(TASK ITEM):
I need the records below retyped exactly.

(GIVEN RECORDS):
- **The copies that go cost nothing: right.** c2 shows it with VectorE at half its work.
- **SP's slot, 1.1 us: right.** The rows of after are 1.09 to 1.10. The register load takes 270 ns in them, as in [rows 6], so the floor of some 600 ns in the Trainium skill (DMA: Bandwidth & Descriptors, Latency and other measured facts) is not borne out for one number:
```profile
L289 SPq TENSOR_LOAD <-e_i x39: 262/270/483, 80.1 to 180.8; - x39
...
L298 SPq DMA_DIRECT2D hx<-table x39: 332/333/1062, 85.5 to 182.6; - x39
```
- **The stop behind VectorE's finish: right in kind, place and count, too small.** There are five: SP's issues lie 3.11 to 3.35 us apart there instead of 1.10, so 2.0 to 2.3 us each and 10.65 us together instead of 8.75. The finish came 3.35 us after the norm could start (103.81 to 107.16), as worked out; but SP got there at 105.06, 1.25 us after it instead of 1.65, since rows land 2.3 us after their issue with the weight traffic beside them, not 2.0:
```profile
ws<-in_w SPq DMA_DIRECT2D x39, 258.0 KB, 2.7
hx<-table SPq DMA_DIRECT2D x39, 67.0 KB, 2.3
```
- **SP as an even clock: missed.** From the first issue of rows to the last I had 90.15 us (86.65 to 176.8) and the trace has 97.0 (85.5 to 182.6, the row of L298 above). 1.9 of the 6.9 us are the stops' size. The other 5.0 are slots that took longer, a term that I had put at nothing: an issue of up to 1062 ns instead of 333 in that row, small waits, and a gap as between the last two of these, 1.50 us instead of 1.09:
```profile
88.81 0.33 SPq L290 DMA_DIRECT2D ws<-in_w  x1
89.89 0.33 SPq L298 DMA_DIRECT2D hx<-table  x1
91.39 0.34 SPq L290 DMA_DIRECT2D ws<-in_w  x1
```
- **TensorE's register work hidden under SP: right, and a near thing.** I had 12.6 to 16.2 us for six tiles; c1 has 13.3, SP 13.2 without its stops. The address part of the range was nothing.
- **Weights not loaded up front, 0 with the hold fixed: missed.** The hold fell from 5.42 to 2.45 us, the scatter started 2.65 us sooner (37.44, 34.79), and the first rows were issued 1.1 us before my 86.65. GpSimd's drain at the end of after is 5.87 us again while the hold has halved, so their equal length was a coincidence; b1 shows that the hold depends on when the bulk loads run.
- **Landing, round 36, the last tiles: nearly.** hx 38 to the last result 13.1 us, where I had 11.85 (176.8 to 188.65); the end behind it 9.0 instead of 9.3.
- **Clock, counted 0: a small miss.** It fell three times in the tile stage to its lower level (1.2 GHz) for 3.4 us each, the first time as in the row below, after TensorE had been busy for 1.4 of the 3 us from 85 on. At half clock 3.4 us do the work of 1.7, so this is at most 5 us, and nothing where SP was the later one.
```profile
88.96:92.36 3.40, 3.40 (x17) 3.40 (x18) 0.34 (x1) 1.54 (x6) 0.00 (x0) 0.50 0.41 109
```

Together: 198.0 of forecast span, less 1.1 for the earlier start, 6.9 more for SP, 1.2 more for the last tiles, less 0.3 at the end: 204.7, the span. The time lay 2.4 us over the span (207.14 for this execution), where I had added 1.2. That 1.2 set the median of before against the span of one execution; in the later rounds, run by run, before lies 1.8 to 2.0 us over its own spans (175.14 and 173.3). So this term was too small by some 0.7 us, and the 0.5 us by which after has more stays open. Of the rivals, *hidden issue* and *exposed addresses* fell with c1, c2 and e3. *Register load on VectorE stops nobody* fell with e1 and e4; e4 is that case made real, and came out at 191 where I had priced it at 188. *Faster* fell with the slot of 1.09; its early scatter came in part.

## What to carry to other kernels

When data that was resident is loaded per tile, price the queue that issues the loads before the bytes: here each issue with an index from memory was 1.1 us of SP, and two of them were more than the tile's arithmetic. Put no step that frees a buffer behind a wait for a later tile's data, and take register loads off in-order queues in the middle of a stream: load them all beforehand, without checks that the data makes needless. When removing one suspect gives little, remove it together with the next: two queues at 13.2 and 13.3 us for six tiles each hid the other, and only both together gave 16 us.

(RESULT OF THE TASK):
- **The copies that go cost nothing: right.** c2 shows it with VectorE at half its work.
- **SP's slot, 1.1 us: right.** The rows of after are 1.09 to 1.10. The register load takes 270 ns in them, as in [rows 6], so the floor of some 600 ns in the Trainium skill (DMA: Bandwidth & Descriptors, Latency and other measured facts) is not borne out for one number:
```profile
L289 SPq TENSOR_LOAD <-e_i x39: 262/270/483, 80.1 to 180.8; - x39
...
L298 SPq DMA_DIRECT2D hx<-table x39: 332/333/1062, 85.5 to 182.6; - x39
```
- **The stop behind VectorE's finish: right in kind, place and count, too small.** There are five: SP's issues lie 3.11 to 3.35 us apart there instead of 1.10, so 2.0 to 2.3 us each and 10.65 us together instead of 8.75. The finish came 3.35 us after the norm could start (103.81 to 107.16), as worked out; but SP got there at 105.06, 1.25 us after it instead of 1.65, since rows land 2.3 us after their issue with the weight traffic beside them, not 2.0:
```profile
ws<-in_w SPq DMA_DIRECT2D x39, 258.0 KB, 2.7
hx<-table SPq DMA_DIRECT2D x39, 67.0 KB, 2.3
```
- **SP as an even clock: missed.** From the first issue of rows to the last I had 90.15 us (86.65 to 176.8) and the trace has 97.0 (85.5 to 182.6, the row of L298 above). 1.9 of the 6.9 us are the stops' size. The other 5.0 are slots that took longer, a term that I had put at nothing: an issue of up to 1062 ns instead of 333 in that row, small waits, and a gap as between the last two of these, 1.50 us instead of 1.09:
```profile
88.81 0.33 SPq L290 DMA_DIRECT2D ws<-in_w  x1
89.89 0.33 SPq L298 DMA_DIRECT2D hx<-table  x1
91.39 0.34 SPq L290 DMA_DIRECT2D ws<-in_w  x1
```
- **TensorE's register work hidden under SP: right, and a near thing.** I had 12.6 to 16.2 us for six tiles; c1 has 13.3, SP 13.2 without its stops. The address part of the range was nothing.
- **Weights not loaded up front, 0 with the hold fixed: missed.** The hold fell from 5.42 to 2.45 us, the scatter started 2.65 us sooner (37.44, 34.79), and the first rows were issued 1.1 us before my 86.65. GpSimd's drain at the end of after is 5.87 us again while the hold has halved, so their equal length was a coincidence; b1 shows that the hold depends on when the bulk loads run.
- **Landing, round 36, the last tiles: nearly.** hx 38 to the last result 13.1 us, where I had 11.85 (176.8 to 188.65); the end behind it 9.0 instead of 9.3.
- **Clock, counted 0: a small miss.** It fell three times in the tile stage to its lower level (1.2 GHz) for 3.4 us each, the first time as in the row below, after TensorE had been busy for 1.4 of the 3 us from 85 on. At half clock 3.4 us do the work of 1.7, so this is at most 5 us, and nothing where SP was the later one.
```profile
88.96:92.36 3.40, 3.40 (x17) 3.40 (x18) 0.34 (x1) 1.54 (x6) 0.00 (x0) 0.50 0.41 109
```

Together: 198.0 of forecast span, less 1.1 for the earlier start, 6.9 more for SP, 1.2 more for the last tiles, less 0.3 at the end: 204.7, the span. The time lay 2.4 us over the span (207.14 for this execution), where I had added 1.2. That 1.2 set the median of before against the span of one execution; in the later rounds, run by run, before lies 1.8 to 2.0 us over its own spans (175.14 and 173.3). So this term was too small by some 0.7 us, and the 0.5 us by which after has more stays open. Of the rivals, *hidden issue* and *exposed addresses* fell with c1, c2 and e3. *Register load on VectorE stops nobody* fell with e1 and e4; e4 is that case made real, and came out at 191 where I had priced it at 188. *Faster* fell with the slot of 1.09; its early scatter came in part.

## What to carry to other kernels

When data that was resident is loaded per tile, price the queue that issues the loads before the bytes: here each issue with an index from memory was 1.1 us of SP, and two of them were more than the tile's arithmetic. Put no step that frees a buffer behind a wait for a later tile's data, and take register loads off in-order queues in the middle of a stream: load them all beforehand, without checks that the data makes needless. When removing one suspect gives little, remove it together with the next: two queues at 13.2 and 13.3 us for six tiles each hid the other, and only both together gave 16 us.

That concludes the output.